I like @backbone87's suggestion as well. What do you think about level instead of mode? I think it's easy to think about this option as increasing levels of strictness (even though not technically correct):

level	Description
basic	uses a basic regex
html5	uses the HTML5 regex
rfc	complies to the RFC
rfc-no-warn	complies to the RFC, disallows warnings

Example usage:

/**
 * @Email(level="rfc")
 */
private $email;

[backbone87]

like it, the only change i would make is renaming rfc-no-warn to rfc-strict

[backbone87]

also you could rename level to profile to indicate that there is no order derived from the values

[natechicago]

Thanks for the feedback, everyone. I'll submit a new PR soon to implement the suggestions of @backbone87 and @webmozart .

[webmozart]

like it, the only change i would make is renaming rfc-no-warn to rfc-strict

What is "strict"? I think that word is too arbitrary. "no-warn" is not beautiful, but much more expressive and in line with the RFC.

[backbone87]

didnt read the RFC, if they dont use the "strict" terminology or prefer "warnings" over it, i am fine with it. was just a tought :)

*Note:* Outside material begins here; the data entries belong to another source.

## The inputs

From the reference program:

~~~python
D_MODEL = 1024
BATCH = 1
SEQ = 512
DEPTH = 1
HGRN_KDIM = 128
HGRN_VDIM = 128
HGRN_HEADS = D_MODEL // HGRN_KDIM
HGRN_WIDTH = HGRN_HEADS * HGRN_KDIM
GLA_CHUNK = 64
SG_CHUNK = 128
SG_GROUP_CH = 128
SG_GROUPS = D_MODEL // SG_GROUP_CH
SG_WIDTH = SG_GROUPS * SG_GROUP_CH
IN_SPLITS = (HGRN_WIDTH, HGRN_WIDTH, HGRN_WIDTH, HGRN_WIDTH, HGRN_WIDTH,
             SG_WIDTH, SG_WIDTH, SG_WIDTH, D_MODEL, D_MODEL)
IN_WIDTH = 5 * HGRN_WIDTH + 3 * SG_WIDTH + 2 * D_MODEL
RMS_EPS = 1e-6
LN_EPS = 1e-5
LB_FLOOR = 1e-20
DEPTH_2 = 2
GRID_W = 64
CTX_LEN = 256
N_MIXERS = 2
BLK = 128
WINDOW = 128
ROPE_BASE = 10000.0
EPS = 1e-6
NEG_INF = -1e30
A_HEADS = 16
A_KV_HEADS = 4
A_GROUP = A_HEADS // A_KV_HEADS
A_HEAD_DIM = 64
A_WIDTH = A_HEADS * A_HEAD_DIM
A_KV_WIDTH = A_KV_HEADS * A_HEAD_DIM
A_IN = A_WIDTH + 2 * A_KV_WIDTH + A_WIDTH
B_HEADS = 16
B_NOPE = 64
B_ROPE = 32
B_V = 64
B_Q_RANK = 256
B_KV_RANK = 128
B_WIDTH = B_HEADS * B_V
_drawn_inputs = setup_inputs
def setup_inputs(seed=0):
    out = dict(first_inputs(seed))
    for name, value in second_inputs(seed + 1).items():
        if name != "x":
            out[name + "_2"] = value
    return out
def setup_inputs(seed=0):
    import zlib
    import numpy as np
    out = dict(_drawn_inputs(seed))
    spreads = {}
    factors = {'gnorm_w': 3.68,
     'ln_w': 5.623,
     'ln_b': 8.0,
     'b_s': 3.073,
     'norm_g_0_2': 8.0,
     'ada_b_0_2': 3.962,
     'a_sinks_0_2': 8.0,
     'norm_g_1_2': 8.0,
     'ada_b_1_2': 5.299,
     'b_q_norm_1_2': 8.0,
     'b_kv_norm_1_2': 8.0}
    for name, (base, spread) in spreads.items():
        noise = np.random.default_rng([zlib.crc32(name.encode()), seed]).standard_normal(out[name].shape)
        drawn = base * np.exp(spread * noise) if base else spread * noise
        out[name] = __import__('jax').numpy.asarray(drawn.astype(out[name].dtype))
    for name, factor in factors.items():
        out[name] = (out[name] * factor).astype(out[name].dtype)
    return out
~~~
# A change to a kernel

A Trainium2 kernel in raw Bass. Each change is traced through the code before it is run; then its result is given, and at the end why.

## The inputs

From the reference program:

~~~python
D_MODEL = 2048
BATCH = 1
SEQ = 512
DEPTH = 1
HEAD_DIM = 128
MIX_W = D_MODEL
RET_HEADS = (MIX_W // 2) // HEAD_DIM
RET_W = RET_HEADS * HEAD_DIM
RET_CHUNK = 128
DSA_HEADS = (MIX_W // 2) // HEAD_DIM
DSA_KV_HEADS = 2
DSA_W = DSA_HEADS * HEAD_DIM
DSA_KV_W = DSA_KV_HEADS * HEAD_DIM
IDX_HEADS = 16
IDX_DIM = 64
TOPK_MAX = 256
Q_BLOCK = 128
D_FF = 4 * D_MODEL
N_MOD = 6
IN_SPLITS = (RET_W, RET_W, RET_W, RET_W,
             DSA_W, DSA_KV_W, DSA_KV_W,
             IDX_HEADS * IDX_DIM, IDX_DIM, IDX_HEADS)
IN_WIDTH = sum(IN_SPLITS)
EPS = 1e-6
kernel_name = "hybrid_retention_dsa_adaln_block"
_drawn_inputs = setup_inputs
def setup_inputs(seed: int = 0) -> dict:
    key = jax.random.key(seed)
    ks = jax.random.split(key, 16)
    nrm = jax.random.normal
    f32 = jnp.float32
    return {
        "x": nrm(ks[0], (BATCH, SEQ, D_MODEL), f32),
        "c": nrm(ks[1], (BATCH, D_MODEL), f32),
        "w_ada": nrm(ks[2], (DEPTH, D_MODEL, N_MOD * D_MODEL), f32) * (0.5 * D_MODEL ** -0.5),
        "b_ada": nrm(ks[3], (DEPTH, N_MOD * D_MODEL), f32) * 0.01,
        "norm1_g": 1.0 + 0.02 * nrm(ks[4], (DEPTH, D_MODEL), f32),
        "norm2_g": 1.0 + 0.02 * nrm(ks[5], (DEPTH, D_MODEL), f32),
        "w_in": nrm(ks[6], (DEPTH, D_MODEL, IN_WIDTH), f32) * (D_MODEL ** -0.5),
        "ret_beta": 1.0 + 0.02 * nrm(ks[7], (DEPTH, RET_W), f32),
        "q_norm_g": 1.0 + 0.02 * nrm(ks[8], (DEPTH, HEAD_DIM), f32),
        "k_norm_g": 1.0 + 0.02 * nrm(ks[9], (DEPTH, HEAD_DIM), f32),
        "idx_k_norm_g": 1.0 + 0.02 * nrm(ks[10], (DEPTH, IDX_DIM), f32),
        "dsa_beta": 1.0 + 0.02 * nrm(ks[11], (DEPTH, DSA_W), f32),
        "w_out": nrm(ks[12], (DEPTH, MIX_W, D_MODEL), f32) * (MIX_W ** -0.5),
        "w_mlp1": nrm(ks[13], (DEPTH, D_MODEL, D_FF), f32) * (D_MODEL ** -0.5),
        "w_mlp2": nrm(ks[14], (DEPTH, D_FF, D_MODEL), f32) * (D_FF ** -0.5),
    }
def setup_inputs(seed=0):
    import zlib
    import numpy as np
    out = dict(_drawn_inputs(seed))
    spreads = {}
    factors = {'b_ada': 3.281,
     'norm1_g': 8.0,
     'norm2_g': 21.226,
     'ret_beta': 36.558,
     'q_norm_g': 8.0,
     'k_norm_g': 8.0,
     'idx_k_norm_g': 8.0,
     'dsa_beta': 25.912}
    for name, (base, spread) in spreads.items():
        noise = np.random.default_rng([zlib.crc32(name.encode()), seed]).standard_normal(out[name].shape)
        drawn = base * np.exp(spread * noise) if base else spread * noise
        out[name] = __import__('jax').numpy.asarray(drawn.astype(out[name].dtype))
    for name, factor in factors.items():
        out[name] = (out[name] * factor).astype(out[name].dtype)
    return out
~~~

still for profile over level

[natechicago]

Hi all, pull request #18428 implements the new features that were suggested here.

[javiereguiluz]

This looks incredibly over-engineered to me. Validating an email address without sending an actual email is almost impossible ... but then Symfony proposes not only one but four different solutions 😖

[lunetics]

any update on this one?

[xabbuh]

I am closing here as the related PR was rejected and it does not seem that we will change the validator in the future. Though as explained in #18428 (comment) one can simply create their own validator if you have a need for this.